Speaking to Scroll.in, Majumdar explained why she did not walk away from the terrace. “At no point did I want him to think that he could get into bed with me,” she said. “But I didn’t want him to think that he had got to me or show any sign of distress or weakness.”
Journalist and author Nilanjana Roy tweeted out that she was once at a party where Surendran, who was “obviously drunk” leaned on her. “I felt a moment’s unease and discomfort because he was too close and his hands were on me, but I pushed him off and thought no more of it.” Roy said that she did not form a positive impression of Surendran because she found that he repeatedly interrupted women and was dismissive of them.
‘Lynch mob at work’
When at least six women had made their allegations public, Scroll.in asked Surendran if he would like to respond. He said the following in an email:
“I may have made what some people consider to be sexist comments. I believe sexism is an intellectual and physical reality. I choose not to think in given categories. This may be construed as arrogance. I may have put an arm around a woman at a party, never at work. That act of familiarity may have caused offense, which I regret, but I have never meant to give grief. I have not made obscene comments or gestures. I have not played with ‘breast shaped’ balls as alleged. I have not massaged unwilling necks and said my door is open, as alleged. Drunk, I have not chased women across gardens as alleged. I have no gender or political loyalties. I have paid a price for this all my life. I often rub people of both genders the wrong way with my often ill considered views. You have picked six women (who knows there could be more who took offense) from across 30 years, and have made a map of me as a deviant.

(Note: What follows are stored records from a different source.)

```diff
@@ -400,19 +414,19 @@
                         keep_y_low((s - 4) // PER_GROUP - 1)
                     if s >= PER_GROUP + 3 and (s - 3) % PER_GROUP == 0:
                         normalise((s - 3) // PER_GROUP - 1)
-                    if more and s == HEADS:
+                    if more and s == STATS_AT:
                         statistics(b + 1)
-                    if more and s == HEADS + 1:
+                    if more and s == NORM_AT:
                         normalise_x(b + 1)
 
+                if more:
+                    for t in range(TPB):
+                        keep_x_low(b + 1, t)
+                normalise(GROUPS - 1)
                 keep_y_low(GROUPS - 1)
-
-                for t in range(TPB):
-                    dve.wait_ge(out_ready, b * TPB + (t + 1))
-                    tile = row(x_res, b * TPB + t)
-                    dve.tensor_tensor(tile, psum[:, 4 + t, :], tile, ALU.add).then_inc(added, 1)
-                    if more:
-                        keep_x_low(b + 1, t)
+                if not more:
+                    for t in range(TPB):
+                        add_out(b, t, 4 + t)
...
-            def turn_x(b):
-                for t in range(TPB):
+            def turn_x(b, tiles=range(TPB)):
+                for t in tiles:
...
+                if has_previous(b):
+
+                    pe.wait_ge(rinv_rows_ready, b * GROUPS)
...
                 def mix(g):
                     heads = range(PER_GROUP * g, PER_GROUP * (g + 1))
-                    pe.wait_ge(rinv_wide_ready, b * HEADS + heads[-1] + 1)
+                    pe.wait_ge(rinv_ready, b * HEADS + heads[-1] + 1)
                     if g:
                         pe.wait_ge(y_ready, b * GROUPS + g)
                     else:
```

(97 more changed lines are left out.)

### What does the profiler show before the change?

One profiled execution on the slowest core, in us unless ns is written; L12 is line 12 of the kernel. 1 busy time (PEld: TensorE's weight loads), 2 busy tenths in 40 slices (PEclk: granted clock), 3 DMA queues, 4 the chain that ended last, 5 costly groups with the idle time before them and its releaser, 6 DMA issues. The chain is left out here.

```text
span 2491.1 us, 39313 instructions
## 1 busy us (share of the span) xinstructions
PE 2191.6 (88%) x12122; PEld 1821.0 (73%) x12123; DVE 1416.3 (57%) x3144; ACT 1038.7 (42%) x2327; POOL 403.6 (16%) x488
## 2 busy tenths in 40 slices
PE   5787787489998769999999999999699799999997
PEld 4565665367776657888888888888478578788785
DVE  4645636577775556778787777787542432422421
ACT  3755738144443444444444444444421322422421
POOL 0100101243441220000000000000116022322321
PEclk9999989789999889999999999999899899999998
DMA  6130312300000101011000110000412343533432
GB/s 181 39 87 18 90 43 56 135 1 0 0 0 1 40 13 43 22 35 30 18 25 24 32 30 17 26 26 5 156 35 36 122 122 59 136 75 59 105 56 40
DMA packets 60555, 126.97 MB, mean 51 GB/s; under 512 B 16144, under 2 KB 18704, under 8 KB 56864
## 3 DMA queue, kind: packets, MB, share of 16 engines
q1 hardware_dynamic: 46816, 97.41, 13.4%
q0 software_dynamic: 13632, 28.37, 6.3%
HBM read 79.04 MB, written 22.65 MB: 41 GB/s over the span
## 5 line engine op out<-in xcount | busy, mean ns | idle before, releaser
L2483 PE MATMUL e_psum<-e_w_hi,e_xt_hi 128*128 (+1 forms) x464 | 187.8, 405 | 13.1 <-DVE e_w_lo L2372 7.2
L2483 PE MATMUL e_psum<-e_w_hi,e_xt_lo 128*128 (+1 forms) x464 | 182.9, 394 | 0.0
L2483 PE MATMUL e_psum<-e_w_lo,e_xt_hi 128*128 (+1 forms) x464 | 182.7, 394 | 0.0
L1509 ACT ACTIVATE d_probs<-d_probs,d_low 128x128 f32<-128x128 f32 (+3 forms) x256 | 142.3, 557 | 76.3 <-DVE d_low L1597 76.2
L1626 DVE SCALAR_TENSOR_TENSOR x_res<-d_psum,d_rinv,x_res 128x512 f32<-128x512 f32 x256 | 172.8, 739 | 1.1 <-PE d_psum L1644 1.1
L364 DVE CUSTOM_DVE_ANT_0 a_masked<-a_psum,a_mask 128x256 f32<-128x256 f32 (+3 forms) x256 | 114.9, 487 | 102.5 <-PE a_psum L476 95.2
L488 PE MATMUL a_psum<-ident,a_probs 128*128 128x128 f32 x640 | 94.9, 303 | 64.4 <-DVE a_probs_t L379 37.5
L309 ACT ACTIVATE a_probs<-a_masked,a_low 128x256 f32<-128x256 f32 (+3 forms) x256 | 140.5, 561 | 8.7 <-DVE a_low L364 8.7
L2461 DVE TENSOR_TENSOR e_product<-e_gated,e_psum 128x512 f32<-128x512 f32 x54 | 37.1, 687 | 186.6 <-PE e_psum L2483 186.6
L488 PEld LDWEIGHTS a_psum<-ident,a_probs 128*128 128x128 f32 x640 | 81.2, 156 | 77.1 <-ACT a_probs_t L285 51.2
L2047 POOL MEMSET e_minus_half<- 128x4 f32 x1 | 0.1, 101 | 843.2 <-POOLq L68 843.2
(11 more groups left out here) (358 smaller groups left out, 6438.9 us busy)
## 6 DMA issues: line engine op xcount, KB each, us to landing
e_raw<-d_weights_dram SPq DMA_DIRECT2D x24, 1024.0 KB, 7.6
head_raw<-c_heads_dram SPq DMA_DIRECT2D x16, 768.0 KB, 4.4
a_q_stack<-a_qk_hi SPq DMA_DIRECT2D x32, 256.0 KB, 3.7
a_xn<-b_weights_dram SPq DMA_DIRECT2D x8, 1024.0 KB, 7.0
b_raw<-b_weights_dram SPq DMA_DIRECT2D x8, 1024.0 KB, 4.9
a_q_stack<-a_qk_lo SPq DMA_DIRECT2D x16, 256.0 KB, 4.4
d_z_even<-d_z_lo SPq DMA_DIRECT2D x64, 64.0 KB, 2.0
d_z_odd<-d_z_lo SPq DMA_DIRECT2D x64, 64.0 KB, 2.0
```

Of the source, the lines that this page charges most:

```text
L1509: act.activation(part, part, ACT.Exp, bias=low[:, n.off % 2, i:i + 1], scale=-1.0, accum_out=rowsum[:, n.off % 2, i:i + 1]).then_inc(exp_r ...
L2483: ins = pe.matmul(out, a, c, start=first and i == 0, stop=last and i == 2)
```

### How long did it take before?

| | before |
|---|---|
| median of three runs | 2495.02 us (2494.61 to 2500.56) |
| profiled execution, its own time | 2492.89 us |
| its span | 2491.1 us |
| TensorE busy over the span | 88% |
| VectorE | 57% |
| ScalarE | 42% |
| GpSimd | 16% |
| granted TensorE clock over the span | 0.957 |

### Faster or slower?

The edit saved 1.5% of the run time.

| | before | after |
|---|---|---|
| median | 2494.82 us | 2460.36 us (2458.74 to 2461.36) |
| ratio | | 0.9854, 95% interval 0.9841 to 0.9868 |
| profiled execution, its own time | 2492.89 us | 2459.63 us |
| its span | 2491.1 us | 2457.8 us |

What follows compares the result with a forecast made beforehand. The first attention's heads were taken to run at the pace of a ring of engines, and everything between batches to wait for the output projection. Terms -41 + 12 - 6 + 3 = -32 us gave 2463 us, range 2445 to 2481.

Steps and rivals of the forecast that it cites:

The majoritarianism that liberals deplore in political discourse is what is at stake here. This is the lynch mob at work. I am being shamed in a Scarlet Letter-meets-The Crucible social media-produced movie. I have no power to stop this. The Me Too movement needs victims to feed and fatten itself. I won’t be the last.”
Corrections and clarifications: An earlier version of this story incorrectly said, on the basis of Surendran’s LinkedIn profile, that he worked at Open magazine from 2010 to 2012.